Though construction-related headaches are a familiar frustration for Torontonians, the accident serves as a turning point for Miriam, triggering an emotional shift. During a hospital checkup the next day, she's asked questions she refuses to answer, including whether she's ever experienced suicidal thoughts.

“Falling into that hole really cracks her open and opens her up to the world around her,” says Lower, best known for playing Helly R. on Apple TV Plus’ hit sci-fi show “Severance.”

“Darkest Miriam” hits Canadian theatres Friday and opened the Canadian Film Fest earlier this week.

“I just love Canada,” says Lower, who’s from Illinois and spent lots of time in Toronto filming the FX comedy “Man Seeking Woman,” which aired from 2015 to 2017.

During her lunch breaks, Miriam retreats to Allan Gardens, a park and botanical garden in the city's east end, where she crosses paths with Janko, a Slovenian taxi driver played by Tom Mercier, and the two begin a relationship. Lower recalls spending much of her own downtime in Toronto’s green spaces while filming in 2022, including a sprawling Queen West park known for attracting downtowners and a famously pale rodent.

“I love Trinity Bellwoods. I have spotted the albino squirrels. It's a great city.”

Jaye remembers discovering Baillie’s novel in a bookstore and feeling instantly captivated. As soon as she bought it, she contacted the publisher, declaring her intent to adapt the book into a film.

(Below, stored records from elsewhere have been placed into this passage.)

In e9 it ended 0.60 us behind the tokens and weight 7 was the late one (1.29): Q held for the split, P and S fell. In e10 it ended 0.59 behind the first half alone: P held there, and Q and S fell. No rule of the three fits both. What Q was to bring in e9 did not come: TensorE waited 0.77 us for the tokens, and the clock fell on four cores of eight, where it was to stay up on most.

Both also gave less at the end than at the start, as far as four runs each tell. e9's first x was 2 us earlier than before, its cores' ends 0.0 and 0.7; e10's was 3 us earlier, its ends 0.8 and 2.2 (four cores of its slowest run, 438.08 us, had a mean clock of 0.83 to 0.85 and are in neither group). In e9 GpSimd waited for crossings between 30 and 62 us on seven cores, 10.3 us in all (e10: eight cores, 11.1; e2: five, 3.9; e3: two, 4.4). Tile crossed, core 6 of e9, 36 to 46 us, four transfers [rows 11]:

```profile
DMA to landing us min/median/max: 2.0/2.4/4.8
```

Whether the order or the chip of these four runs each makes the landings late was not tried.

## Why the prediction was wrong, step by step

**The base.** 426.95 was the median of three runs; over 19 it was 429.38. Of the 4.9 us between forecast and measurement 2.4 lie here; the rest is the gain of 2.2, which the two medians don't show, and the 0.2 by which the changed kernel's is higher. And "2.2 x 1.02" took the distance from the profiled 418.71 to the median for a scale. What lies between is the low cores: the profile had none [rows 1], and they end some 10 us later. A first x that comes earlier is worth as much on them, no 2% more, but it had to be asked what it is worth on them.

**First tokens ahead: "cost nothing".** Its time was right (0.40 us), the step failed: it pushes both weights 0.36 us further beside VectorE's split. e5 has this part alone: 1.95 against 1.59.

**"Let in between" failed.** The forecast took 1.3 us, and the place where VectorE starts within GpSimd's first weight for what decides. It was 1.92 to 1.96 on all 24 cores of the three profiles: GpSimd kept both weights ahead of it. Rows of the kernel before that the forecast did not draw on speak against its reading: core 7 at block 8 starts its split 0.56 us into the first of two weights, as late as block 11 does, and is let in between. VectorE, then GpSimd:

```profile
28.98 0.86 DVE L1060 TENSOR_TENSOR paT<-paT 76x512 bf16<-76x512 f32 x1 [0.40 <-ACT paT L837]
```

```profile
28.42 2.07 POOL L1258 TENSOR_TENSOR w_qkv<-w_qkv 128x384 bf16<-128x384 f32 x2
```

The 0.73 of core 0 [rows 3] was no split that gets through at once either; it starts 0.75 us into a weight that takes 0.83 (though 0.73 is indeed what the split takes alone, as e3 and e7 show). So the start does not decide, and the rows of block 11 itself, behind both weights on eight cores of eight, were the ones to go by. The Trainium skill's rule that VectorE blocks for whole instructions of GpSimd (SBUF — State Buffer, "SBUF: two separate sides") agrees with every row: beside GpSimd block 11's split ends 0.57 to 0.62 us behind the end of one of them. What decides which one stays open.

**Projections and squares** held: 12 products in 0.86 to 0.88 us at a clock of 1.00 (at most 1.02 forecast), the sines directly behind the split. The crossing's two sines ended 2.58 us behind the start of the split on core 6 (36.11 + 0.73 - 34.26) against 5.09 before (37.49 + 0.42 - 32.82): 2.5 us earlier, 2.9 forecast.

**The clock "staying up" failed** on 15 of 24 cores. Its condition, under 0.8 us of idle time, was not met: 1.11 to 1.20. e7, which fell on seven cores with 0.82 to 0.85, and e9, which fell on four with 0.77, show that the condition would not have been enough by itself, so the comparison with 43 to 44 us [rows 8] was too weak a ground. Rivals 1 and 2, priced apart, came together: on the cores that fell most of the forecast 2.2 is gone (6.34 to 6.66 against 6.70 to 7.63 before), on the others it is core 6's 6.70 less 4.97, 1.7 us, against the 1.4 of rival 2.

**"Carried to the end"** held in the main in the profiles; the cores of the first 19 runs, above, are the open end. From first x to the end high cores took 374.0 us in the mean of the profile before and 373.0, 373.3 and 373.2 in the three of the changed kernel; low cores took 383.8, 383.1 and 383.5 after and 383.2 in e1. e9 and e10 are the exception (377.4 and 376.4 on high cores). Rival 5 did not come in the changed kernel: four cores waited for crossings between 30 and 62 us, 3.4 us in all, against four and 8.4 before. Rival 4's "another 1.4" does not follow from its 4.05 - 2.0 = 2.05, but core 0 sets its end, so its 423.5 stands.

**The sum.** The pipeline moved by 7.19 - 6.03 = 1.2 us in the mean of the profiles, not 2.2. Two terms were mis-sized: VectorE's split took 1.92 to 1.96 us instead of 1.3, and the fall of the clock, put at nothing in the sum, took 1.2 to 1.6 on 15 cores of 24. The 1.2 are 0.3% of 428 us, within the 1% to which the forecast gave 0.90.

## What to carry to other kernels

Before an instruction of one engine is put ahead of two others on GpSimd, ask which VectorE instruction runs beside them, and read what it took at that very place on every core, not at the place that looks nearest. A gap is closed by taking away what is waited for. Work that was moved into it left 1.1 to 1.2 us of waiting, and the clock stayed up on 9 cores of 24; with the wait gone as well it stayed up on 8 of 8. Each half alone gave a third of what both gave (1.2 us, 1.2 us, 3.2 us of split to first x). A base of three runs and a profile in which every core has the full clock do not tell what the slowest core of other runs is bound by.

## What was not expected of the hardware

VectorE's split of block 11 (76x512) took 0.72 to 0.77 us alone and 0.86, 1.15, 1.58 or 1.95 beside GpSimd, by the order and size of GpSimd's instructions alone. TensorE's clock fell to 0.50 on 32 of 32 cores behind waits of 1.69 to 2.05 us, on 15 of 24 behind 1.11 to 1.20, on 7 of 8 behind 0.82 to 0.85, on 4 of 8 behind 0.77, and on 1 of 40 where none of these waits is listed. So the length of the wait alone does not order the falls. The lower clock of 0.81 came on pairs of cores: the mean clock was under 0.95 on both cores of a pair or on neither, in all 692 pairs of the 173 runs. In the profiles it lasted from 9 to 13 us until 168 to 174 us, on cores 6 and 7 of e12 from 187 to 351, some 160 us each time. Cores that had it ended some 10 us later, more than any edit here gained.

“It was just the way Miriam saw the world and the way that she interacted with the people in the library and the strangeness of those experiences. It just felt so engaging and very familiar,” says Jaye, who made her filmmaking debut in 2013 with Second World War-set romantic drama “The Pin.”

Screenwriter and director Charlie Kaufman, a friend and fan of Baillie’s, lends his name to “Darkest Miriam” as an executive producer.

Miriam dryly chronicles the library’s regulars, filing reports on every disturbance. She notes Suitcase Man, who never parts with his luggage, and Fainting Man, a new immigrant with no health coverage.

Jaye explains that the film captures how “librarians are now also social workers.”

"Libraries are these spaces that hold the stories of our culture. They hold our history and they hold the last place of an actual public space that you can occupy in a big city," adds Lower.

She notes that these spaces offer society’s most vulnerable a rare refuge where they can use the internet or rest without having to spend money.

Jaye says what keeps Miriam at the library is trauma stemming from her relationship with her father, who was obsessed with books.

“She replicates her father's circumstance,” she says.

“She ends up working in a library surrounding herself with books, listening to other people's stories instead of creating her own story. So it really is this prison that she makes for herself and the story is how she breaks out of it.”

The theme of self-imposed confinement may bring to mind “Severance,” where characters grapple with separating their personal and professional lives, trapped in an environment they’ve unintentionally created for themselves.

While Lower tends to “compartmentalize” her characters, she finds a parallel between the two projects.

“There's the world of the office and the world of the library, these workspaces that we all have some kind of relationship to,” she reflects.

“Even if we don't work in a library or an office, we all have some kind of universal relationship to both spaces.”